11Max Weber voyait dans des religions d’origine asiatique un « jardin enchanté » (Zaubergarten) [14]. Faute d’une éthique atrocement rationnalisante et désillusionnante comme le calvinisme, pensait-il, le peuple asiatique était absorbé d’une manière générale par ce jardin ensorcelé, s’employant à réaliser ses vœux séculiers par des moyens magiques : la guérison des maladies, la naissance d’un enfant, le succès aux examens, la victoire dans la concurrence, le gain de cause, la prospérité économique de la famille et l’entreprise, etc. [15] Il en résulte qu’en Asie la modernité capitaliste n’a pas pu éclore de manière autonome. Restant fidèle à l’idée originale de Weber qu’il y a certes une parenté de choix entre régime du social et régime du cœur, nous pouvons cependant soulever deux objections à cette thèse du « jardin enchanté asiatique ».

12Premièrement, il faut revaloriser le potentiel du confucianisme comme dispositif éthique susceptible de produire des sujets capitalistes, étant donné que dans le déroulement de l’histoire de la modernisation au XXe siècle, le confucianisme s’est révélé bien opérant au bénéfice du développement capitaliste dans plusieurs pays asiatiques, ce qui contredit d’une certaine mesure la théorie de Weber. Un groupe de chercheurs a essayé d’expliquer la raison pour laquelle ces pays, dont la Corée du Sud, ont réussi le processus de modernisation. Ils ont communément mentionné le facteur culturel, le confucianisme.
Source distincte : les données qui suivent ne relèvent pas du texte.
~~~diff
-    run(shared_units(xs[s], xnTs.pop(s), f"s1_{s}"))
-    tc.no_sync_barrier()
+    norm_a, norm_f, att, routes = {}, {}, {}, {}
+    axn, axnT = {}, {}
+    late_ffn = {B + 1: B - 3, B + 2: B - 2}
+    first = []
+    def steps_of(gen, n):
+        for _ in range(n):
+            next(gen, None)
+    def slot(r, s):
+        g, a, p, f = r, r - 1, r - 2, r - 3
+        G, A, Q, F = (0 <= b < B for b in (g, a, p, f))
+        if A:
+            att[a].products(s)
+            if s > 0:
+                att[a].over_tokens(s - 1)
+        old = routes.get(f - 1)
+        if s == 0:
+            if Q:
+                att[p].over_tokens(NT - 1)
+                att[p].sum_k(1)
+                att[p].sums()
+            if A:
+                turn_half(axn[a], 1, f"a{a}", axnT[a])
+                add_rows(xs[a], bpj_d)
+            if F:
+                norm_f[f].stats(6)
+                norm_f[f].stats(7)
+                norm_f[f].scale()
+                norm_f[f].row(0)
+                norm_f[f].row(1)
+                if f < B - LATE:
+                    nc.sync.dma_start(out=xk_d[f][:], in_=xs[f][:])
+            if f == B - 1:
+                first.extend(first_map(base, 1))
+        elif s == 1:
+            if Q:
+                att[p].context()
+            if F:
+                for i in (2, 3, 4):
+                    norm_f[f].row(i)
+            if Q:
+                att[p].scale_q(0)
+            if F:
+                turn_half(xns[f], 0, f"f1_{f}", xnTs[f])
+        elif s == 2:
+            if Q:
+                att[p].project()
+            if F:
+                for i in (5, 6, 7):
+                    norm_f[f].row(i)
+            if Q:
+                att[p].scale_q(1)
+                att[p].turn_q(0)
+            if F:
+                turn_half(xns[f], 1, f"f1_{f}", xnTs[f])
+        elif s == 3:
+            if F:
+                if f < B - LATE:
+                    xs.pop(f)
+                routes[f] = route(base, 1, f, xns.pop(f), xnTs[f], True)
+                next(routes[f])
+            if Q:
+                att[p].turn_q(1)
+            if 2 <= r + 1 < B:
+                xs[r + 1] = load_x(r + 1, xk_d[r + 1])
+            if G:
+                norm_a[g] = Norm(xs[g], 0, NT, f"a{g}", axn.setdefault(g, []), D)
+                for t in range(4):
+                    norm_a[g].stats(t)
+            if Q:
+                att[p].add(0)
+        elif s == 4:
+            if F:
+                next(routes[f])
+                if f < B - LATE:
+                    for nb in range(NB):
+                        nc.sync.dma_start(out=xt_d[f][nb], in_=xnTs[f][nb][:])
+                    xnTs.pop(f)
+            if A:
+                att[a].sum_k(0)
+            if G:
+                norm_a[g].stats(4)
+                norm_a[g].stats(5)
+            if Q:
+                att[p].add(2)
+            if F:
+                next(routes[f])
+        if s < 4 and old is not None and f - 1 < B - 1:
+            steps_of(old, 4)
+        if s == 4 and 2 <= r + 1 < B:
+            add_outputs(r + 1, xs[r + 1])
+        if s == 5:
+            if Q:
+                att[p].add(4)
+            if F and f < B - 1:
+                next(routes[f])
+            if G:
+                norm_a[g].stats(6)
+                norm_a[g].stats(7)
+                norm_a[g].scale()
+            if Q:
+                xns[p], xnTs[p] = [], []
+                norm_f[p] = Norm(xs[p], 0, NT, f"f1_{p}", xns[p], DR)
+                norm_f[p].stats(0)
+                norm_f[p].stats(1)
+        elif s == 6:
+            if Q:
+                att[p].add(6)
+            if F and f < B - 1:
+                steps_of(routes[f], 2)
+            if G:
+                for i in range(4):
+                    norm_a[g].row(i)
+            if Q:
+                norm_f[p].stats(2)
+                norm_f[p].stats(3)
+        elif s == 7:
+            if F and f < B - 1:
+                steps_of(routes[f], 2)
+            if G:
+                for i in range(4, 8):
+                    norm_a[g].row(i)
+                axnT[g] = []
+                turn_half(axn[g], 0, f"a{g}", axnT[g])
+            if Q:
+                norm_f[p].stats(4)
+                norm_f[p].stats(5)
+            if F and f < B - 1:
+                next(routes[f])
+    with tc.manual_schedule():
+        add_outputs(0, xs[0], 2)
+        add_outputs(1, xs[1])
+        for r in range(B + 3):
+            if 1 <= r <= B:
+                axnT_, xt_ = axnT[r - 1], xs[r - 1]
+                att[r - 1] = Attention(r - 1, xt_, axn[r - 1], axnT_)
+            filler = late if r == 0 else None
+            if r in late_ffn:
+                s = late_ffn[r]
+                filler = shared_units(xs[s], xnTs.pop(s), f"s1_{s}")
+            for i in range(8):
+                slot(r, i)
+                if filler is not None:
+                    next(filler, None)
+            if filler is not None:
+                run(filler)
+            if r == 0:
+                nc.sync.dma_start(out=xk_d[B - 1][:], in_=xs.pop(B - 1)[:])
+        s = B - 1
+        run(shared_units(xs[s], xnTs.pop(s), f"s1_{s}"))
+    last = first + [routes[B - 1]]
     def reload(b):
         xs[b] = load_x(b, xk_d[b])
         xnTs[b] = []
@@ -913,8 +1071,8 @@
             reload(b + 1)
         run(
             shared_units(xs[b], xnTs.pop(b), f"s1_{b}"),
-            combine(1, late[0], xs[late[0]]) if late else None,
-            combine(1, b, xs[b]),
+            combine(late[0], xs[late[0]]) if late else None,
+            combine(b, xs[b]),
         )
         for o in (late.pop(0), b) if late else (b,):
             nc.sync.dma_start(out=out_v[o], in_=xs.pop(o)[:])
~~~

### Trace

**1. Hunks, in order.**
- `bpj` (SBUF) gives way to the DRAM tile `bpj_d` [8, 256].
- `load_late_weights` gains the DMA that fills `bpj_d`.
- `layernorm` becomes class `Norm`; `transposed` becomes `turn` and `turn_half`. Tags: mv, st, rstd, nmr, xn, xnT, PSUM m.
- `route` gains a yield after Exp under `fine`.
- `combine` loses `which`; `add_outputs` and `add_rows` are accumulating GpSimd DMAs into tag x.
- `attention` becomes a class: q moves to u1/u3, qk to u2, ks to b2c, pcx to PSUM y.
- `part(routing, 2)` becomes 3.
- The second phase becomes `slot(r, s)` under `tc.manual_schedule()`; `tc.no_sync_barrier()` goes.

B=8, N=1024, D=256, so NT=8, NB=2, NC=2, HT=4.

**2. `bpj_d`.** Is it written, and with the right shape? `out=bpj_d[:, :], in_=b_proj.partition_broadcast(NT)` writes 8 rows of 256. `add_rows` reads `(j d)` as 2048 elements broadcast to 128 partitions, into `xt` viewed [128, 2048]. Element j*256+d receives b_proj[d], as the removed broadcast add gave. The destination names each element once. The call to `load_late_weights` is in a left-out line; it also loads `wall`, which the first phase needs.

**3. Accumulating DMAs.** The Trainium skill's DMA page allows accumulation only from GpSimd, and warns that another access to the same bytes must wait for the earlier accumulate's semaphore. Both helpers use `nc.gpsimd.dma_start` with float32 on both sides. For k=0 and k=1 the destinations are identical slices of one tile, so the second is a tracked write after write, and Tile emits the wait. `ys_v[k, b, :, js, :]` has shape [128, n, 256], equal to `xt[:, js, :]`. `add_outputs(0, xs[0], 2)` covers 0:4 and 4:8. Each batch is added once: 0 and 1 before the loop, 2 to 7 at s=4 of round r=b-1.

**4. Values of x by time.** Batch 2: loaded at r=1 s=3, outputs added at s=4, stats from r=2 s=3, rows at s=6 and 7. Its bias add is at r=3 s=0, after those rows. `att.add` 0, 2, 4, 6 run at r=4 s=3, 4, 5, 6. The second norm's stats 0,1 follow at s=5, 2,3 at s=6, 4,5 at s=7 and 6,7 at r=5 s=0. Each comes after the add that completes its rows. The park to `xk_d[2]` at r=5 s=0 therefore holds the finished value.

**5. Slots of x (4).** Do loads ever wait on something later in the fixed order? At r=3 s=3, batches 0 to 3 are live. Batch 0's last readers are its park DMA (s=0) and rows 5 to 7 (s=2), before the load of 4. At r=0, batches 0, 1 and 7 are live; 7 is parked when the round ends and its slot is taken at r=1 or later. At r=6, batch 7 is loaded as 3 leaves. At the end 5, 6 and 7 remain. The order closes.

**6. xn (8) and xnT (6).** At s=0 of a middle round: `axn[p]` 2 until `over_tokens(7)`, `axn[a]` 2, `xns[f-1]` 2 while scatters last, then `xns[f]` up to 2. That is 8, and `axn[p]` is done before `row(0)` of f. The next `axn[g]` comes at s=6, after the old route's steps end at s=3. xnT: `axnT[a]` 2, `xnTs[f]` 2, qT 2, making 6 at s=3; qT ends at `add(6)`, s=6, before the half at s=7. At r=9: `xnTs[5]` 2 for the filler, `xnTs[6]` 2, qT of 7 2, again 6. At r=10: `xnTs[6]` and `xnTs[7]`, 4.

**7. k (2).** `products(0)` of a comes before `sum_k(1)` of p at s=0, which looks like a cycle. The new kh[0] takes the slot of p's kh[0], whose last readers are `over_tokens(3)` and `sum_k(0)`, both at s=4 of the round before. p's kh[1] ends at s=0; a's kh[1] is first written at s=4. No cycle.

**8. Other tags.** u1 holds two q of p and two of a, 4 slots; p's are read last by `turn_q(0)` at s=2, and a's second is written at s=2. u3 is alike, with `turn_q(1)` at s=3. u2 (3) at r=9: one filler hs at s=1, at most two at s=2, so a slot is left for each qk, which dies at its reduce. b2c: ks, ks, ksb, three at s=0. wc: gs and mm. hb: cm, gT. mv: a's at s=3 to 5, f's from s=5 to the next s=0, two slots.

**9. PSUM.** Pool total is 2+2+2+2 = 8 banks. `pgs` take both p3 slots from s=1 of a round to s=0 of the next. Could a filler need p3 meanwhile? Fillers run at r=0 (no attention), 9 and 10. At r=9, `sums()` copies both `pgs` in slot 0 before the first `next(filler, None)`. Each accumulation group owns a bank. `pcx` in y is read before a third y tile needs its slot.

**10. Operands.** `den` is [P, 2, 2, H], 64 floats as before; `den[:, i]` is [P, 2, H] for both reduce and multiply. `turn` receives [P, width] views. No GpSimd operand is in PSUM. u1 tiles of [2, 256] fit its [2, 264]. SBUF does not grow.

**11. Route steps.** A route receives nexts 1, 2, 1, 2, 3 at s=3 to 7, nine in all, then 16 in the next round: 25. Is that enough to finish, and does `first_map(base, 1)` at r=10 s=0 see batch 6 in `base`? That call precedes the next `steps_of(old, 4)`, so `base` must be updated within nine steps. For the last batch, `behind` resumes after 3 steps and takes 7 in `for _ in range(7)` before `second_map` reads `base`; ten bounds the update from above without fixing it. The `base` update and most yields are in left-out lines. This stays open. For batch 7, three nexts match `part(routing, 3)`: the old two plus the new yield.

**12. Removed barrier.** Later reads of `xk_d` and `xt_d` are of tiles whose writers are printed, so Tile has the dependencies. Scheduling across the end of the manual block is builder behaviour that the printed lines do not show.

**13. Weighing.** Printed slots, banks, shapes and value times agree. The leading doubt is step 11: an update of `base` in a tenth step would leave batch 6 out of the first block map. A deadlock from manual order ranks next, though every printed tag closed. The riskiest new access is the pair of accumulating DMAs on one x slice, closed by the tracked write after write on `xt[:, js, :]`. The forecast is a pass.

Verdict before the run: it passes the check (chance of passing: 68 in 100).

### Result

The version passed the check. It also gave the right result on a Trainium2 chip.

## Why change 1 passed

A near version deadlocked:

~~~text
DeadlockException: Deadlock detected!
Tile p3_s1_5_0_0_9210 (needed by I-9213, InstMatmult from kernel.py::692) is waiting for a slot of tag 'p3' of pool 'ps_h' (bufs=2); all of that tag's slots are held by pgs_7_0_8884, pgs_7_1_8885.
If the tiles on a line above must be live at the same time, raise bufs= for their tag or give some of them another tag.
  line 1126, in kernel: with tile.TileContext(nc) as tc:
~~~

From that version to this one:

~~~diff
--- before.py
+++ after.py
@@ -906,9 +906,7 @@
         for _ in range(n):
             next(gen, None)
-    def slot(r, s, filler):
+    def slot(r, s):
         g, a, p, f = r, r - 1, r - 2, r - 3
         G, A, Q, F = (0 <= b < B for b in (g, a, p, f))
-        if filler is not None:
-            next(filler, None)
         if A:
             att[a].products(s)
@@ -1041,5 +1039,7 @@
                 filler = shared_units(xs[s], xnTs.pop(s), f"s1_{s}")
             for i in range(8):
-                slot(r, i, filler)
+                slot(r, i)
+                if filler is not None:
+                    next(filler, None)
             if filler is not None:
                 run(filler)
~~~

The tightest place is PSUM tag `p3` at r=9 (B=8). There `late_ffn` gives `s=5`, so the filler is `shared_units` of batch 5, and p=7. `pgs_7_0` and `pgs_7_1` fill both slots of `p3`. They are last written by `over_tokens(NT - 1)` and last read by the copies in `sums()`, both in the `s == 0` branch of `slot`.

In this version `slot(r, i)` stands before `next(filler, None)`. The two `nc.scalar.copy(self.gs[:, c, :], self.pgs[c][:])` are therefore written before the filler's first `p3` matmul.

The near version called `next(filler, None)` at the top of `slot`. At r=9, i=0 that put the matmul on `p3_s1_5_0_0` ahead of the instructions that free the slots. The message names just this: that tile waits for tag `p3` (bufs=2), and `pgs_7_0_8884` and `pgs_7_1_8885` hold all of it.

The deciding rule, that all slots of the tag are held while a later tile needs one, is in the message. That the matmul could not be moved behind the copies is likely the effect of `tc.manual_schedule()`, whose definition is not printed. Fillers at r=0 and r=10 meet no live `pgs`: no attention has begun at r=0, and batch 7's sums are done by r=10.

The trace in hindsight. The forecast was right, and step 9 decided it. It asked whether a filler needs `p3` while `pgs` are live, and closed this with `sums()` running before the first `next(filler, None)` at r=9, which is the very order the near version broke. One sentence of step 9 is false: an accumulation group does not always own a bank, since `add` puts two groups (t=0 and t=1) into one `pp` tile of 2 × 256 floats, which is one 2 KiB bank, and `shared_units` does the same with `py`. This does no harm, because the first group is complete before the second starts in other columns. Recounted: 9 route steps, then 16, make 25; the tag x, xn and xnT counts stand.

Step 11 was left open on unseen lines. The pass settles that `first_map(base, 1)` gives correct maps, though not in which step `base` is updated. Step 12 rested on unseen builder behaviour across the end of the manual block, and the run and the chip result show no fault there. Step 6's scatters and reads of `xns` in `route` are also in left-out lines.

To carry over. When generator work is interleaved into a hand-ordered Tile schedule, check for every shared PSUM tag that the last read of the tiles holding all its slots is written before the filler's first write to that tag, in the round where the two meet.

Herman Kahn et Ezra Vogel présentent l’éblouissante performance économique des quatre petits dragons (Corée du Sud, Taïwan, Hong Kong et Singapour) comme l’emblème de l’accomplissement des « valeurs asiatiques » [16]. Ils traitent la culture confucianiste d’équivalent fonctionnel du protestantisme, mettant en relief les traits caractéristiques suivants : hiérarchie solide, loyauté envers les supérieurs, passion pour l’éducation, gouvernement savant et moral, familialisme au sens positif du terme [17]. En effet, l’éthos confucianiste renforce l’esprit du capitalisme d’État mis en place dans les années 1970-1980, dans la mesure où cet éthos prescrit une attitude de vie ascétique par l’industrie et l’épargne, favorisant l’accumulation du capital nécessaire pour l’industrialisation [18].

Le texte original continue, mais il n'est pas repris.